■ How to complete this task: Return, from the listing that follows, each line containing the word "almost".

■ Extracted information:

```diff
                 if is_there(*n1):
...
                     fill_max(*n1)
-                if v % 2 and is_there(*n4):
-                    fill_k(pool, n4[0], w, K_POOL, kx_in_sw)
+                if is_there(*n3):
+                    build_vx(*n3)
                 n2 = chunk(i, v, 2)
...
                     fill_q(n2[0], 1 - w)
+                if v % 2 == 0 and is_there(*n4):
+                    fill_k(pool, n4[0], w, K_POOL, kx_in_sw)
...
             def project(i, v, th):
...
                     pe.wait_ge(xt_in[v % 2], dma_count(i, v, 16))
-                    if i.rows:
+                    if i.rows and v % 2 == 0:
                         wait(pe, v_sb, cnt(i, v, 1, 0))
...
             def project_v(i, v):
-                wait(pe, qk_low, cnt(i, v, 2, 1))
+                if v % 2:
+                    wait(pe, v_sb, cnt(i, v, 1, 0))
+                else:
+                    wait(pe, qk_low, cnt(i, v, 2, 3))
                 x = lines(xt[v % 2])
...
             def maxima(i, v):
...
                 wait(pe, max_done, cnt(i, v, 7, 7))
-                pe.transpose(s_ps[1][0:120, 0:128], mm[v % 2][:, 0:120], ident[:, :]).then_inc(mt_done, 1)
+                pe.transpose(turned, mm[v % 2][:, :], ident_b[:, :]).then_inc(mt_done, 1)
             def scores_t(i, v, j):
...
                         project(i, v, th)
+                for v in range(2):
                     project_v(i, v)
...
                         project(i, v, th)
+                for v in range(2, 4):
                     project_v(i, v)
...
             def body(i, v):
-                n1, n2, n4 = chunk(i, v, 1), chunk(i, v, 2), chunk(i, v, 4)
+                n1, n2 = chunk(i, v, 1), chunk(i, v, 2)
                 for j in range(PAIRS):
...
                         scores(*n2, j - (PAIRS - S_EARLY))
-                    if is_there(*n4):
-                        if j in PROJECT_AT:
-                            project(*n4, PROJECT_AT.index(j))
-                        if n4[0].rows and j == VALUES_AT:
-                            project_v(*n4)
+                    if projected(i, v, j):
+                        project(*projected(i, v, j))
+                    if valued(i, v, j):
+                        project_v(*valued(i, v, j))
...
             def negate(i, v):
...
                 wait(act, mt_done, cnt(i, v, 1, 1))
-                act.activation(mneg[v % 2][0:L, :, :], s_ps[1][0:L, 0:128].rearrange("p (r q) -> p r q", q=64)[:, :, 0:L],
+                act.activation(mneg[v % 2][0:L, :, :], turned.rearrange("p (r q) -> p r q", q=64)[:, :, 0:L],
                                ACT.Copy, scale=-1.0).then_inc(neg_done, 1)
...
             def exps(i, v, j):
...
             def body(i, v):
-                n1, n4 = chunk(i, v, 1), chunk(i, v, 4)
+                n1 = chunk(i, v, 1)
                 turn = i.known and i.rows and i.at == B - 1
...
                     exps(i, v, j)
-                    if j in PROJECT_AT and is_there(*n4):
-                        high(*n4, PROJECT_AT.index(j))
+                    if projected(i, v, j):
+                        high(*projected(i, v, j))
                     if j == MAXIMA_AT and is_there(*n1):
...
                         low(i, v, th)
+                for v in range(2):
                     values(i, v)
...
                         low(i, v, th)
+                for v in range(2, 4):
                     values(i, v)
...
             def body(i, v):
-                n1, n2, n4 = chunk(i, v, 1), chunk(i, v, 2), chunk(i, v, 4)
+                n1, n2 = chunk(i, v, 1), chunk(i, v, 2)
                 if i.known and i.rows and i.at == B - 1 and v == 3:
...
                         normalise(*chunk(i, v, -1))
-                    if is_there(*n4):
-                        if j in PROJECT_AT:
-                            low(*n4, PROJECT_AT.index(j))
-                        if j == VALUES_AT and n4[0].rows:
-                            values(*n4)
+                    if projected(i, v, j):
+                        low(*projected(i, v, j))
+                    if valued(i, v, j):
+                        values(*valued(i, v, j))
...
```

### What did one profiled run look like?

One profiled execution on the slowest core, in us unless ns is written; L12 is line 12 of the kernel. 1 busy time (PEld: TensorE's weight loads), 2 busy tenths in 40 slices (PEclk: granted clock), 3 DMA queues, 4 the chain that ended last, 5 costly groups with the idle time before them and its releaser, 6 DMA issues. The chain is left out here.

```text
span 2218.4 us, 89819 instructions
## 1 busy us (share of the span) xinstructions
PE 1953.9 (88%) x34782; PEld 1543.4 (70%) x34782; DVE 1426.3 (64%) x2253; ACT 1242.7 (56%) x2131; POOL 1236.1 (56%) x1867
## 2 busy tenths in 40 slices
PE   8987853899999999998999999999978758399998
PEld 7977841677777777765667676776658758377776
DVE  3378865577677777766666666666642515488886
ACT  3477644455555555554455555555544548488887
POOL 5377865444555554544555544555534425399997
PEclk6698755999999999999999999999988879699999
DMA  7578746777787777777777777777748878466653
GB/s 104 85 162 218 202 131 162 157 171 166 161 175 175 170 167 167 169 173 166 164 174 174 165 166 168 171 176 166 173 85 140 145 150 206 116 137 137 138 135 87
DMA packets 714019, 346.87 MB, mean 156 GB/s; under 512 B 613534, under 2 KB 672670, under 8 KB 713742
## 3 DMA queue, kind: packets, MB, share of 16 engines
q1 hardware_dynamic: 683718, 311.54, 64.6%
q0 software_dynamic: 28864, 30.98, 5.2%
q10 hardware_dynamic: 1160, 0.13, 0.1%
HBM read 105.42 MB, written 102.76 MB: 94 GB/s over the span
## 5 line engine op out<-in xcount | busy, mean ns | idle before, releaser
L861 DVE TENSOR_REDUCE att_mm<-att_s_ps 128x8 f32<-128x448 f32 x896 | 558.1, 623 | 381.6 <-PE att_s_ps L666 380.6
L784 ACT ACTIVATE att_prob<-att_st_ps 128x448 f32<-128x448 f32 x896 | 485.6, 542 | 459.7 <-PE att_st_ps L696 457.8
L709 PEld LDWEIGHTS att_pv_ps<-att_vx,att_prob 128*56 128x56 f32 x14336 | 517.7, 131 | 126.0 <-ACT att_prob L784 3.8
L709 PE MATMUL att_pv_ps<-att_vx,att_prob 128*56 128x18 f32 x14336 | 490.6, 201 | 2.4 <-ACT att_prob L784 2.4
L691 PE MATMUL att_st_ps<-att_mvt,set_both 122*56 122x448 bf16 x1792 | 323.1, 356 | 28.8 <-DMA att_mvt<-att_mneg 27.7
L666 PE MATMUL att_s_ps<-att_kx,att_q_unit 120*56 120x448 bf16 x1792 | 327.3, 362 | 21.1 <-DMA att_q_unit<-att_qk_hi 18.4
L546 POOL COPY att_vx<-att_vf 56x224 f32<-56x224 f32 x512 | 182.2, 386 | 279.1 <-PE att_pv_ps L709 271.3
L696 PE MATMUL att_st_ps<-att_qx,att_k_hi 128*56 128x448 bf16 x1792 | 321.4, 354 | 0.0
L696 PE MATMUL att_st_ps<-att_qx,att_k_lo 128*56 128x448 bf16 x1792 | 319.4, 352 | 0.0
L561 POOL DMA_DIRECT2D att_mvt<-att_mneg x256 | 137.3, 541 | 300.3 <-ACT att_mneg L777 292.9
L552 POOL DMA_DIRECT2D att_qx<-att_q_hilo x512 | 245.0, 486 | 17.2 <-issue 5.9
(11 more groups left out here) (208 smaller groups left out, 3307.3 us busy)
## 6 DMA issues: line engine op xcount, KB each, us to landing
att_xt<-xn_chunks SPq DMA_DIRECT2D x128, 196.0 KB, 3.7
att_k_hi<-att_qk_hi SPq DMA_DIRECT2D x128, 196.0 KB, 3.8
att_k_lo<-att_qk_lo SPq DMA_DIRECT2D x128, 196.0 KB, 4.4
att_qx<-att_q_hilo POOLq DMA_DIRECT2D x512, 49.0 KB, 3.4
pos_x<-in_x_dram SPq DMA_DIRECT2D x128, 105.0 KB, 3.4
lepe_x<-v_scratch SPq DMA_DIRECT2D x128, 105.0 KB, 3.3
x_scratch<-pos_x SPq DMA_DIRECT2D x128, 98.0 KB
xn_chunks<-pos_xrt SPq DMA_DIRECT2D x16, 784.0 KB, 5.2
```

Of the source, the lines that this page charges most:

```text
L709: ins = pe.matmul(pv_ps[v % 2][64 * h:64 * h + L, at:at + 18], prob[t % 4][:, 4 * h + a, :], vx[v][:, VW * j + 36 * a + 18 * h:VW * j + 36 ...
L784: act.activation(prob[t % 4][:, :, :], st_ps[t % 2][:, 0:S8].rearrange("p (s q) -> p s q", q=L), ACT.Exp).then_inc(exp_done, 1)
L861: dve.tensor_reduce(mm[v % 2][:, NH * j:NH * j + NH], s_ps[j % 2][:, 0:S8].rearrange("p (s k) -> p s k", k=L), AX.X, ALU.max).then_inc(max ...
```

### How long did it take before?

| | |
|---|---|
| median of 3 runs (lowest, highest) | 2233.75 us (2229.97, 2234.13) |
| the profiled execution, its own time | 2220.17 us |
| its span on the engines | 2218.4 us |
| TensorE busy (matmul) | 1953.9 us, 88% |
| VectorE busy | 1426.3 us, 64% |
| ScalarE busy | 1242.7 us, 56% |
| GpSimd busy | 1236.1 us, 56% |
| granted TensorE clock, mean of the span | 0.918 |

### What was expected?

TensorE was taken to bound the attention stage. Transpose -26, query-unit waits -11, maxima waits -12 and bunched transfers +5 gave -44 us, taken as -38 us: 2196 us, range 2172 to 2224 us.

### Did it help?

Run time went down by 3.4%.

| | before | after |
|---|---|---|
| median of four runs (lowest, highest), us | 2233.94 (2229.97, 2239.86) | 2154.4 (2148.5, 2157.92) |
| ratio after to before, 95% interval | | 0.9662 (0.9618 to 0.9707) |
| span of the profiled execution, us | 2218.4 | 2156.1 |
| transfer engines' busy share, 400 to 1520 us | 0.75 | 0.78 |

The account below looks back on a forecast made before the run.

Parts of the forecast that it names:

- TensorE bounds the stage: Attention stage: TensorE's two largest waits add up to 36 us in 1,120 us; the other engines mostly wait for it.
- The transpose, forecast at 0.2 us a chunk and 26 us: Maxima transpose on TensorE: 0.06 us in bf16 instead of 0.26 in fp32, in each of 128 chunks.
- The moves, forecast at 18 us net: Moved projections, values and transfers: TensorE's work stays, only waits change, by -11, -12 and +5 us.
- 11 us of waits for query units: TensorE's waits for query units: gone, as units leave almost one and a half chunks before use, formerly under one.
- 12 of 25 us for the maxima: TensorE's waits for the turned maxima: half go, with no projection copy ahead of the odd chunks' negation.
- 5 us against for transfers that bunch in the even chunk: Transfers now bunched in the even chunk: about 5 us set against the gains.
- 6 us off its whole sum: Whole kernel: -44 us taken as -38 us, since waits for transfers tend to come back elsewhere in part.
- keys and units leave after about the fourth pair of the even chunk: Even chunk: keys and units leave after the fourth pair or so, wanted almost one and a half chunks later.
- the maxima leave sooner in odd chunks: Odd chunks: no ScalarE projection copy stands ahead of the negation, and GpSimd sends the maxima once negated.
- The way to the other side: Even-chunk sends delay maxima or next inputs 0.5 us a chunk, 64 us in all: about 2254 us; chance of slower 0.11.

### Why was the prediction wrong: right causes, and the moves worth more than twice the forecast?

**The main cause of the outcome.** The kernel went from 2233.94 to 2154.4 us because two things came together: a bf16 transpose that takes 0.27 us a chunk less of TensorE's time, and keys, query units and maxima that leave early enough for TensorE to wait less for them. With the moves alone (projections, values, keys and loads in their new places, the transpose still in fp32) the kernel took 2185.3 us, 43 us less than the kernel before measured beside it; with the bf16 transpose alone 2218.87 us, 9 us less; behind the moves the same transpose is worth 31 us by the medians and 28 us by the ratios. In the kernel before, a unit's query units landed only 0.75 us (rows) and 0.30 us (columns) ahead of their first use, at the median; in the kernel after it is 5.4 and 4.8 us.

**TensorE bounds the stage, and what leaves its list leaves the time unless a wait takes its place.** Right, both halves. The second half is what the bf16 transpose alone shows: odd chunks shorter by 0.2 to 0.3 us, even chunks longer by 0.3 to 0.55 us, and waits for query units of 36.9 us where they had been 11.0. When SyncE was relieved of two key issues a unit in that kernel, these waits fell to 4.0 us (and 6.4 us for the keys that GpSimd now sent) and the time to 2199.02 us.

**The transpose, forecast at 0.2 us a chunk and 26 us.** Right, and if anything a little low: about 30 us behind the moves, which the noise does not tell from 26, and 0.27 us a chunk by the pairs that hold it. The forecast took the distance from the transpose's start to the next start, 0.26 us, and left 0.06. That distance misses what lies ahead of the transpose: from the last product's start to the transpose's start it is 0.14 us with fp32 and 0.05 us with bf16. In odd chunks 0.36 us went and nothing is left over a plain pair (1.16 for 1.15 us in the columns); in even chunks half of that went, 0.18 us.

■ Response area:
- 11 us of waits for query units: TensorE's waits for query units: gone, as units leave almost one and a half chunks before use, formerly under one.
- keys and units leave after about the fourth pair of the even chunk: Even chunk: keys and units leave after the fourth pair or so, wanted almost one and a half chunks later.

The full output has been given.